Led largely by Wilson’s activity, Trimble’s energy and Dixon’s shot-making, UNC went on a 20-5 run to cut the deficit to four points. The Tar Heels outscored Cal 41-30 in the second half and closed the game on a 21-10 run over the final eight minutes.

“We manned up,” Trimble said. “We stopped playing like some boys, sat down in the stance and started guarding.”

That alone gave Trimble hope, he said. But, in the end, UNC couldn’t close it out.

North Carolina had the ball with a chance to make it a one-possession game twice in the last three minutes. Both times, the Tar Heels came up empty.

“We had opportunities... we also missed free throws,” Davis said. “We had opportunities to be able to score, and we just didn’t. We had advantages on the break and came away with nothing... we just didn’t capitalize on it.”

Where does UNC go now?

Most of North Carolina’s players were already on the bus after Saturday’s loss when Trimble lingered outside Haas Pavilion to speak with reporters.

As he walked over, a man — presumably a fan — stopped him to ask about getting a pair of shoes. Trimble laughed and muttered to himself about it with a quick shake of the head. Right now? Seriously?

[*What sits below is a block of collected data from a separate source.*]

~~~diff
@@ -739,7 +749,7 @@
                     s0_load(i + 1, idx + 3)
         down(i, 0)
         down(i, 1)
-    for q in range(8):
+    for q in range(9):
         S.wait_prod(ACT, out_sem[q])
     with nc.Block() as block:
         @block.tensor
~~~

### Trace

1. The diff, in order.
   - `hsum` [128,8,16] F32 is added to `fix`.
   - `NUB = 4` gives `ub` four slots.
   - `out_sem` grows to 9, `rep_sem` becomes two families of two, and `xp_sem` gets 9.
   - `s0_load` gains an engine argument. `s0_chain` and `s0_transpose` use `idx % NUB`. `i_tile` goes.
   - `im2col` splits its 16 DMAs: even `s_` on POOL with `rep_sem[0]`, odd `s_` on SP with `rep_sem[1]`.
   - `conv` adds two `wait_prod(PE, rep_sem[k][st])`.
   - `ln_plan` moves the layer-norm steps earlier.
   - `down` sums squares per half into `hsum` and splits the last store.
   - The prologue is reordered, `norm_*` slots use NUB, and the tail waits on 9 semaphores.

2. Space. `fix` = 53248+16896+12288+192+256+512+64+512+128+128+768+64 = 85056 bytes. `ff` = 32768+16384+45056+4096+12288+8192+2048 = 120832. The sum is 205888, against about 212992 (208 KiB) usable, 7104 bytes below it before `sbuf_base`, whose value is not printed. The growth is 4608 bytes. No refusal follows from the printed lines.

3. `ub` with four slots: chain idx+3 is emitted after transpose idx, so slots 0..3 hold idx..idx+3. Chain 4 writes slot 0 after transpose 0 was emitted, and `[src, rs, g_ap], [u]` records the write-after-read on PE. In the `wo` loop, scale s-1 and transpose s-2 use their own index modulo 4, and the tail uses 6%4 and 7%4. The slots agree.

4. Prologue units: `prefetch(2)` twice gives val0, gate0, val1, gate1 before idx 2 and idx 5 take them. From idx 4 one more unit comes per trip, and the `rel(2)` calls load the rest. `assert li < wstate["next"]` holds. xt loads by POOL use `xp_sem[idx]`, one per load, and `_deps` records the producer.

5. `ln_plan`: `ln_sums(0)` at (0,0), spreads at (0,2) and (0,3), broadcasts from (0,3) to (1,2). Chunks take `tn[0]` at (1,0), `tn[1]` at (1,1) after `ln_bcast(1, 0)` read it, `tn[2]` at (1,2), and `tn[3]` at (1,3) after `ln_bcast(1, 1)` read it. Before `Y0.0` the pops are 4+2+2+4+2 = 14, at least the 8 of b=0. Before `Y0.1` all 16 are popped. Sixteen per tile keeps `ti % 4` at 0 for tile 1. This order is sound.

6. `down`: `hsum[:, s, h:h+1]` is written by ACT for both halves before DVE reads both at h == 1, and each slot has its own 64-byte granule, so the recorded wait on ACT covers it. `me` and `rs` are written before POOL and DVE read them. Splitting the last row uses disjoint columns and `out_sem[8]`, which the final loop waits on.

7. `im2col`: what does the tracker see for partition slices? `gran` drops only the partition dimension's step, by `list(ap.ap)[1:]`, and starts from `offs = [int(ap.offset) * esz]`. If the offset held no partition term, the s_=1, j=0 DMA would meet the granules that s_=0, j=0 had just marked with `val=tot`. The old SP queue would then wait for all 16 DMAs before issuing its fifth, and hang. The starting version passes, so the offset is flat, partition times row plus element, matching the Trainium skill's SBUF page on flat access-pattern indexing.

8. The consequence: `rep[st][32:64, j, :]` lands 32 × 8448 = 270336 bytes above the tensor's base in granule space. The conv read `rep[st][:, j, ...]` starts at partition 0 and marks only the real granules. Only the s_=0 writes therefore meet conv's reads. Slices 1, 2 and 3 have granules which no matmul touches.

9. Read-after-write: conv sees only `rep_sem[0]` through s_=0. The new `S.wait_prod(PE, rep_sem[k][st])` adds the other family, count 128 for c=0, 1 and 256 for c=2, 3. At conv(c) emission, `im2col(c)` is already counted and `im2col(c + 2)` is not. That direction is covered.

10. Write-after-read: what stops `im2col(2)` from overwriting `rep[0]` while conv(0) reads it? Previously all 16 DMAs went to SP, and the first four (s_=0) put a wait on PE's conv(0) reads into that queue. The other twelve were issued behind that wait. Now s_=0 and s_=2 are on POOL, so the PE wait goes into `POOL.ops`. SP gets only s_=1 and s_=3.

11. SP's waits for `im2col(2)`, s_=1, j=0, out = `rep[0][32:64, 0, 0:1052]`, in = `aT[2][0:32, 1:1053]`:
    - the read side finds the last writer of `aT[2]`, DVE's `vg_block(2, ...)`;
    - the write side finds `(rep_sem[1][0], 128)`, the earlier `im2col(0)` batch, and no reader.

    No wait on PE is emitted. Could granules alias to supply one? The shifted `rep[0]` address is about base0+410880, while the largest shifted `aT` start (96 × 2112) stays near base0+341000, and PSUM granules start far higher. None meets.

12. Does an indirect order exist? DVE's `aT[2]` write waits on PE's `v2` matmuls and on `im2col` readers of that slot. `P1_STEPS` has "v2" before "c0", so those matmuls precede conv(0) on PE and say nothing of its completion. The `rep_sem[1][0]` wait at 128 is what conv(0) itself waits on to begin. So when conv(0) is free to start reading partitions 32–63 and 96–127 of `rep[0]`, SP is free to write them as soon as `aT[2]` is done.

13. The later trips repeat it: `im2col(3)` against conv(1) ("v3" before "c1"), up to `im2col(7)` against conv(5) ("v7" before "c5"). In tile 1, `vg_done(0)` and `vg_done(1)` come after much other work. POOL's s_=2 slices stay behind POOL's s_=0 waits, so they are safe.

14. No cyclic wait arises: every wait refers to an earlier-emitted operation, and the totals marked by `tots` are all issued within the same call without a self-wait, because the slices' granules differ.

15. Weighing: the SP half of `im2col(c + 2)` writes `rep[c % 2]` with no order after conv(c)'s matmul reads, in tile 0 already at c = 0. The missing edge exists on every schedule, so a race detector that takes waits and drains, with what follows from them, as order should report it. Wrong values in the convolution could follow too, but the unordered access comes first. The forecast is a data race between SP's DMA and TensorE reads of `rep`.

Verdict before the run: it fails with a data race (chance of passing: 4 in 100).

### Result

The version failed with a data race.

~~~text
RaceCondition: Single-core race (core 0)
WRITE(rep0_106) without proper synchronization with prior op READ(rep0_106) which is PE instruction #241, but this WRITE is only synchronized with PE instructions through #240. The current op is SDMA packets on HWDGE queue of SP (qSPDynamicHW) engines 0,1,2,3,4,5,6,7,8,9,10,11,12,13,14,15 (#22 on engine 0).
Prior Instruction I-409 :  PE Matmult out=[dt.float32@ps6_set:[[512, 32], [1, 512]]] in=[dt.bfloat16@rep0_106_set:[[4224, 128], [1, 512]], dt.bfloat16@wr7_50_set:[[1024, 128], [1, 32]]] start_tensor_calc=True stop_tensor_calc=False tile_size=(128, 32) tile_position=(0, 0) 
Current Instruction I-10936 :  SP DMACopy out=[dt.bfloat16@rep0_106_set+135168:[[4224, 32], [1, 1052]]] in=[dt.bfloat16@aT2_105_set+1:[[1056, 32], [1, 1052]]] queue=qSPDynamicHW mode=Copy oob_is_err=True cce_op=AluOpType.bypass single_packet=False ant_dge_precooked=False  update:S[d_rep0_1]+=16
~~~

As Trimble began to answer questions, Wilson emerged from building and was immediately surrounded — phones out, Sharpies uncapped, fans asking for photos and autographs.

It’s a small snapshot of the spotlight that follows North Carolina everywhere, even during a stretch like this. Trimble is well aware of it at this point. He’s very familiar with the relentless buzz of message boards, criticism and expectations — “fans love us when we win and hate us when we lose” — but understands, too, it’s the price of playing for a program like UNC.

He told his teammates that at halftime.

“Basically like ‘Let go of all outside noise, whatever fans have to say, whatever your expectations on yourself are, whatever it is,’” Trimble said. “I tell guys that it’s hard to play here... you’re going to deal with things that you’ve never dealt with before playing basketball. And I think a lot of these guys have seen it, but a lot of these guys today were able to let go and just be there for one another.”

That realization, he hopes, will be the takeaway from a loss that otherwise followed too many familiar patterns.

North Carolina will now return home having seen both versions of itself in the same game: the unfocused, reactive group that dug a hole in Berkeley, and the connected, desperate team that nearly climbed out of it.

“We got a really good group of guys... I think we’re a really good team,” Dixon said. “[We] just haven’t been able to find our rhythm in ACC play, but I think it’ll come. And when it does, I think we’re a scary team to play.”

The wake-up call was sounded on the West Coast. What UNC does with it will determine whether this trip is remembered as a blip — or the moment the season turned for the worse.